REQUIRED ACTION - The expected answer is a single number, namely how many lines in the data below hold the word "rearrange".

*** Block opens ***

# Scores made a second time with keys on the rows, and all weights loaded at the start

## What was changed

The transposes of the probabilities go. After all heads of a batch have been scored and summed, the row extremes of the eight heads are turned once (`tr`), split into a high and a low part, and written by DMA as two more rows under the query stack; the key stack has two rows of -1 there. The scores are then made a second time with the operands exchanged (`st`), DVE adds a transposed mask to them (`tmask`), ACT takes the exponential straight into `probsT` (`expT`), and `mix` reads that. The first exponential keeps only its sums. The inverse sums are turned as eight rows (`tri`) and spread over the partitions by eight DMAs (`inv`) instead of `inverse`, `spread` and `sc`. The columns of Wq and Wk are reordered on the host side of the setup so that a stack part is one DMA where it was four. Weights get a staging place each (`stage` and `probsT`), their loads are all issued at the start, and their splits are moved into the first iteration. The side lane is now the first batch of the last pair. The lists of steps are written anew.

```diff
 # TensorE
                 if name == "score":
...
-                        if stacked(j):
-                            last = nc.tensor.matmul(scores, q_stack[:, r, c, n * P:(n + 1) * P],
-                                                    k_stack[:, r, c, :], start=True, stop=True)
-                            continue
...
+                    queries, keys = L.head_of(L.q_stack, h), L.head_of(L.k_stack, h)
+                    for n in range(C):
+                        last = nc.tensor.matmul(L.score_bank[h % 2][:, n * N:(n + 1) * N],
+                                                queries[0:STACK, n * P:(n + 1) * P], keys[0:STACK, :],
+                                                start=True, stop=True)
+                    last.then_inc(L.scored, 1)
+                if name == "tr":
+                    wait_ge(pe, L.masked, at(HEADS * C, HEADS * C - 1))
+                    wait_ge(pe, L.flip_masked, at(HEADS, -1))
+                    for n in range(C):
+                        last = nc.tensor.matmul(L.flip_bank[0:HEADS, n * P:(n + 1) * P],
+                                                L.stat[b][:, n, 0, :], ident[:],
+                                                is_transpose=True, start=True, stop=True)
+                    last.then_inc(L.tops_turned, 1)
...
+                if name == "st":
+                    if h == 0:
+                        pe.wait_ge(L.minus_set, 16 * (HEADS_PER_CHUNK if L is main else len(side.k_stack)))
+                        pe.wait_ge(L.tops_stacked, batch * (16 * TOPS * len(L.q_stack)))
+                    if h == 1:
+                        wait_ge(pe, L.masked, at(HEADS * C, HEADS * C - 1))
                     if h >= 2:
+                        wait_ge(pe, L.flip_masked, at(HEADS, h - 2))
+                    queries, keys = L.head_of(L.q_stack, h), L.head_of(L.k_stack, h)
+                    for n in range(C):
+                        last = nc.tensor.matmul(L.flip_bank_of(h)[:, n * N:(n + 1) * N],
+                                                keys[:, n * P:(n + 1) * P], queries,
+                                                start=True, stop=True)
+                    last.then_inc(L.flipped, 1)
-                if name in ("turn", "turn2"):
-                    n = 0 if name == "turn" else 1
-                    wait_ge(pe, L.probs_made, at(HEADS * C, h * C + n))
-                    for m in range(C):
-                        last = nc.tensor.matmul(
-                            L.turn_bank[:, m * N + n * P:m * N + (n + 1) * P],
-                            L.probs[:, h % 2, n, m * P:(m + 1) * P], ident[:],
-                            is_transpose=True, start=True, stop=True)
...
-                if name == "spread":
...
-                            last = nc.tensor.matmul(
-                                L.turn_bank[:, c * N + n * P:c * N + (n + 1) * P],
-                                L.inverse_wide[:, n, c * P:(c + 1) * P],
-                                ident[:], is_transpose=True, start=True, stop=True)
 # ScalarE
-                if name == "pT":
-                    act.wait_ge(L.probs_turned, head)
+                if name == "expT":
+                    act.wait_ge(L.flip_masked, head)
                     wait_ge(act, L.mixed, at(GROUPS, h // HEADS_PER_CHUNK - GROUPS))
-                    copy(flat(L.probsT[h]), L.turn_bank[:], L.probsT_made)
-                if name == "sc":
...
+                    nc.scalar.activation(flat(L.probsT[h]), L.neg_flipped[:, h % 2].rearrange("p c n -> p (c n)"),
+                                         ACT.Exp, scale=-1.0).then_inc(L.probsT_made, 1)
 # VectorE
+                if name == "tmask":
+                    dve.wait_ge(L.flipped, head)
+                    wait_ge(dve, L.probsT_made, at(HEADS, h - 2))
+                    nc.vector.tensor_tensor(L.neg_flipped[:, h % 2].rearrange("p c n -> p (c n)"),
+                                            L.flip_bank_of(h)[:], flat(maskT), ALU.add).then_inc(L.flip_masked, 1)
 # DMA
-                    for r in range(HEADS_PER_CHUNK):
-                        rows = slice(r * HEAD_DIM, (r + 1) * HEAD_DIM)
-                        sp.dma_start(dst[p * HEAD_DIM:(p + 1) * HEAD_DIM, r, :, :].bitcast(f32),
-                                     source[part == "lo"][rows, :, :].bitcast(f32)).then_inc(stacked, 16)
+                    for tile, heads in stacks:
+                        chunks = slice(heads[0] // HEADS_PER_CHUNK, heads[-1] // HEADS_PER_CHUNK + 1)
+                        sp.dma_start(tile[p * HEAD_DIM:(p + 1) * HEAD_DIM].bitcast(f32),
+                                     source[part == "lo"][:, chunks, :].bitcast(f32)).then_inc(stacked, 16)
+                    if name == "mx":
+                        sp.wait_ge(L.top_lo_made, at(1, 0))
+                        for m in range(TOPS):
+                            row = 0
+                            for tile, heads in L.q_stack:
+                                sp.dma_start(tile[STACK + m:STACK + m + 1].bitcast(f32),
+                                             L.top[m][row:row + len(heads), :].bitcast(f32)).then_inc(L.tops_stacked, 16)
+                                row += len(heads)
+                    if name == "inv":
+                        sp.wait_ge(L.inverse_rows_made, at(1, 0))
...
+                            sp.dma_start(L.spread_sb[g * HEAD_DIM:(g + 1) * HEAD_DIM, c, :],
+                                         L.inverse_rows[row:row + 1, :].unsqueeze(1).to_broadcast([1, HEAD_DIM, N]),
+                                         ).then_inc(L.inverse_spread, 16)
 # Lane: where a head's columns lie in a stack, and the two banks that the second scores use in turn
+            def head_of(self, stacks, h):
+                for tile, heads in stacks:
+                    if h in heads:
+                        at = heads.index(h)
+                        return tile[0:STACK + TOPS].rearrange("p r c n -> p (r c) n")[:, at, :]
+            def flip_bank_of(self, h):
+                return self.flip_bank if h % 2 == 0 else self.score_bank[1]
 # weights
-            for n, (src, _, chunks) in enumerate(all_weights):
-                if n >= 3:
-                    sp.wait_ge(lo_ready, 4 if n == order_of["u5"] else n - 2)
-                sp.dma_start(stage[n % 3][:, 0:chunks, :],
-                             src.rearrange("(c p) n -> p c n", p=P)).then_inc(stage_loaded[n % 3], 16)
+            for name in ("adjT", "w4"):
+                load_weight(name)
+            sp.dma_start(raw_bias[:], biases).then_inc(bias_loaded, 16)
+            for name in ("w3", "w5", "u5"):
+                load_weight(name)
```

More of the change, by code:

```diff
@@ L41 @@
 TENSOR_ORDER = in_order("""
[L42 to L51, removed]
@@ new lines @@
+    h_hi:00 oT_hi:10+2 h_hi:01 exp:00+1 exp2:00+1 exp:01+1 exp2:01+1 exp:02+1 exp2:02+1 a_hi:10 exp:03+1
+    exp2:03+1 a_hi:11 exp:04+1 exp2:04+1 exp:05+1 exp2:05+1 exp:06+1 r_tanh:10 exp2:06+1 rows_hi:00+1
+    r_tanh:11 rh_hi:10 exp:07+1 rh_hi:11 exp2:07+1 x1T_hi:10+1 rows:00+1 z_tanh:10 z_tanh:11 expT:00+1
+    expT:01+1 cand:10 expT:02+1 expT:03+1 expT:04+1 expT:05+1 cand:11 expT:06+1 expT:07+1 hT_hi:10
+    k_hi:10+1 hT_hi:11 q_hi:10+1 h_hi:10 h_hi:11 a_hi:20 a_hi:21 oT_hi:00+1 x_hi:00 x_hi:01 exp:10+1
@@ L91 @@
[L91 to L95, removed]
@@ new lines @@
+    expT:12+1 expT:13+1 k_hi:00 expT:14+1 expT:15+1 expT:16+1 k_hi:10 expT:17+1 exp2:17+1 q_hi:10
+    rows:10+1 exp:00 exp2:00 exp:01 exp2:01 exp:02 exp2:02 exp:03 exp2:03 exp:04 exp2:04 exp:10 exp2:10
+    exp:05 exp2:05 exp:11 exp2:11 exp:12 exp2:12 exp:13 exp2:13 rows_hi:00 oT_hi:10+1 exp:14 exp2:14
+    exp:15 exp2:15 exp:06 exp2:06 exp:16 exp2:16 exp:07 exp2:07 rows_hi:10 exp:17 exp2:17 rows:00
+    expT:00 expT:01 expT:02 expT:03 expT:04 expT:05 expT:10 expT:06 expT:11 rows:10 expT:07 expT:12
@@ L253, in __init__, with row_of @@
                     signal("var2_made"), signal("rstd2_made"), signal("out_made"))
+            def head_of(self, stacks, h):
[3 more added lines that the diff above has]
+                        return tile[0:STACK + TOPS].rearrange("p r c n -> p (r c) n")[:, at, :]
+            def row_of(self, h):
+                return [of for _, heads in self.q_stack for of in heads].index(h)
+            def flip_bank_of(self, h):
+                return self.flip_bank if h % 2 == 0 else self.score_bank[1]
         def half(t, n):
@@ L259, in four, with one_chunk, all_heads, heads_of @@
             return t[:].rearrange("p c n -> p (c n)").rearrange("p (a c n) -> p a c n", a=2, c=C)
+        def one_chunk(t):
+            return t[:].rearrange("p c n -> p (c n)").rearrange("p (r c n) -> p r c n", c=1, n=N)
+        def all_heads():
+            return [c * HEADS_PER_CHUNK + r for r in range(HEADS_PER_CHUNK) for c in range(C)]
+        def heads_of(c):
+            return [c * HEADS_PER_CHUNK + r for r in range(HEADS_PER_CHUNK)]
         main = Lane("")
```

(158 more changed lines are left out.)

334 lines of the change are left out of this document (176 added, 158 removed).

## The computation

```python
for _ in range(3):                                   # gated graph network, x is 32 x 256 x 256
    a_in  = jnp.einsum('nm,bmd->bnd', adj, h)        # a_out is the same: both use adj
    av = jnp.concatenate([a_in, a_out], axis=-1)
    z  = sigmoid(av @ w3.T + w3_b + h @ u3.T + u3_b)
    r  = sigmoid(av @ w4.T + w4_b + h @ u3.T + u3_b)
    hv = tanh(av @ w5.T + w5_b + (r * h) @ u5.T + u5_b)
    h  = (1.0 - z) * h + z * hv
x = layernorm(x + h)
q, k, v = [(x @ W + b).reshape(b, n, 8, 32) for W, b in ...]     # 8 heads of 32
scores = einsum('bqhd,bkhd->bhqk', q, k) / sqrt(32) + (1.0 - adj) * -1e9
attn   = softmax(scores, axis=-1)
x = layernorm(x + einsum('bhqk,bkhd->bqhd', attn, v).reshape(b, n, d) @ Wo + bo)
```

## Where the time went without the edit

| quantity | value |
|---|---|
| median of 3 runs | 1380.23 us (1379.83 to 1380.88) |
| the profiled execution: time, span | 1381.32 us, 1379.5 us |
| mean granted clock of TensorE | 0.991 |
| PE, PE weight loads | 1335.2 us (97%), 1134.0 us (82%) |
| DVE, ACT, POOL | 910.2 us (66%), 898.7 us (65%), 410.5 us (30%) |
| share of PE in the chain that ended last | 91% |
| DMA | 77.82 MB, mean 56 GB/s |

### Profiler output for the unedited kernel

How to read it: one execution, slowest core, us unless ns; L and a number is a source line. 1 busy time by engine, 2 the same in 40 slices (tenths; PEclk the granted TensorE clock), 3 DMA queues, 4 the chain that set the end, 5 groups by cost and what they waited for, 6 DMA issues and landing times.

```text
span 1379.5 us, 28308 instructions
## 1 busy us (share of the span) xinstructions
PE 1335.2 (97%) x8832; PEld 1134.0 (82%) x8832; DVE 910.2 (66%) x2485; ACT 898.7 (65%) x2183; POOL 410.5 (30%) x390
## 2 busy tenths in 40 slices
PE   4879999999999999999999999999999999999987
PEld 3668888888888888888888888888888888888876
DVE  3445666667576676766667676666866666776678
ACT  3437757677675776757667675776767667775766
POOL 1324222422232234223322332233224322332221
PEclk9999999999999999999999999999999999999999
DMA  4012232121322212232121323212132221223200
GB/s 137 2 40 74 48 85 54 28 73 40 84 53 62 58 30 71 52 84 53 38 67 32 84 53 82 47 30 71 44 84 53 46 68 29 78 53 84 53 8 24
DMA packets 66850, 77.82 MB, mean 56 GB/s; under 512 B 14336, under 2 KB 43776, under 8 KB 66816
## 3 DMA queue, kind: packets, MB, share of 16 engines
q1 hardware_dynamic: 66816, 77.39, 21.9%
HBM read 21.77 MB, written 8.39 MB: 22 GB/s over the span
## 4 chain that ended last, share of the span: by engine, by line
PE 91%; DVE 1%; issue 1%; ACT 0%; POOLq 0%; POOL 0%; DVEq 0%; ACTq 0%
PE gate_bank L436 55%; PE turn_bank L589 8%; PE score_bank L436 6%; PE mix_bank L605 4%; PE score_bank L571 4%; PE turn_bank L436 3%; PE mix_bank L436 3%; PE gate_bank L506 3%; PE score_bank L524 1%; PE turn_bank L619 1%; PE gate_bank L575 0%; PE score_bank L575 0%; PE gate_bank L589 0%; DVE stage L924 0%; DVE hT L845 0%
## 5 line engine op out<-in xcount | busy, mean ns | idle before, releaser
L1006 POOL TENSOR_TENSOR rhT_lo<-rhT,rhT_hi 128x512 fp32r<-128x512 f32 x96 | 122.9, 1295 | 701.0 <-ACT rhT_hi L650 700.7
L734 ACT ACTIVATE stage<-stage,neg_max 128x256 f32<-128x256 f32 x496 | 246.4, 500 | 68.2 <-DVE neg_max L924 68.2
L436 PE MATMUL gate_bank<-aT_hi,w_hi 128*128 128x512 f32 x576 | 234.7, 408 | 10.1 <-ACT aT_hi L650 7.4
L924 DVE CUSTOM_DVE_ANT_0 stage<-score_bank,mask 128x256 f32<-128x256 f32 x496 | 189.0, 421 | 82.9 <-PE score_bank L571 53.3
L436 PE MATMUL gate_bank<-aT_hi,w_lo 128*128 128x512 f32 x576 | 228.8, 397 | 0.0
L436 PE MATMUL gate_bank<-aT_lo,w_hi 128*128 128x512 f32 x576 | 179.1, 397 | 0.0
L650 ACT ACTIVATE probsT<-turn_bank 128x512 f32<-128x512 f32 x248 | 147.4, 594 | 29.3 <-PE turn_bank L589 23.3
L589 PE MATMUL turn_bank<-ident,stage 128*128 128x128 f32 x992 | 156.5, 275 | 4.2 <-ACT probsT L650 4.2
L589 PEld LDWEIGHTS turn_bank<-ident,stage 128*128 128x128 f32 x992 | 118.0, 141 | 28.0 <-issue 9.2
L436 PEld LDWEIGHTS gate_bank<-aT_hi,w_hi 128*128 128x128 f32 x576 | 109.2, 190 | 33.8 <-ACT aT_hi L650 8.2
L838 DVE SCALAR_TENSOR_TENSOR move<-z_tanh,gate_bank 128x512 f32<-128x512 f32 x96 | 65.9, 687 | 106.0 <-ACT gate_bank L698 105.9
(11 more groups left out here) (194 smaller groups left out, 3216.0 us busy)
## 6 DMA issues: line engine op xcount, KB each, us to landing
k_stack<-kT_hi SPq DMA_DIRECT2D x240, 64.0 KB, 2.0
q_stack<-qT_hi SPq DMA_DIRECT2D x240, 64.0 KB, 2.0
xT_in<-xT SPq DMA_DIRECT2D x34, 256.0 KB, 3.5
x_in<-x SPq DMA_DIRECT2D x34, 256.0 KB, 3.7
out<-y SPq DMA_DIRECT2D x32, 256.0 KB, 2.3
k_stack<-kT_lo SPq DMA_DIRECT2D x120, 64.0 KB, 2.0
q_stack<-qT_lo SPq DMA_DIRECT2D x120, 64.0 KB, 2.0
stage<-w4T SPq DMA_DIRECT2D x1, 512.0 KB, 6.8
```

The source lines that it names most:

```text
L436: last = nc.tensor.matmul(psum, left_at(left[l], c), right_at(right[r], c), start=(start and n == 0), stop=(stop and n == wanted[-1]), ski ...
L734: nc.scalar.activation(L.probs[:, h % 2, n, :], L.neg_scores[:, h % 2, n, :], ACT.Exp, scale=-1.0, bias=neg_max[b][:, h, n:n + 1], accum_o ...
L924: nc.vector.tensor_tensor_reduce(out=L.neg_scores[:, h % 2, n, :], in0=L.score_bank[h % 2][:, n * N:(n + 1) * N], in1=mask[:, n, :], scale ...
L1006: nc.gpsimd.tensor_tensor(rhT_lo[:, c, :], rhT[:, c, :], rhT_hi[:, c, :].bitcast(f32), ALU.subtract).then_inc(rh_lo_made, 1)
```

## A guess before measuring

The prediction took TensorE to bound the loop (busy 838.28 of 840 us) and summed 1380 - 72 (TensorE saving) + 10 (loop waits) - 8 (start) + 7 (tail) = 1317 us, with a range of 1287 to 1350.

*** Block closes ***

WRITTEN SOLUTION - 7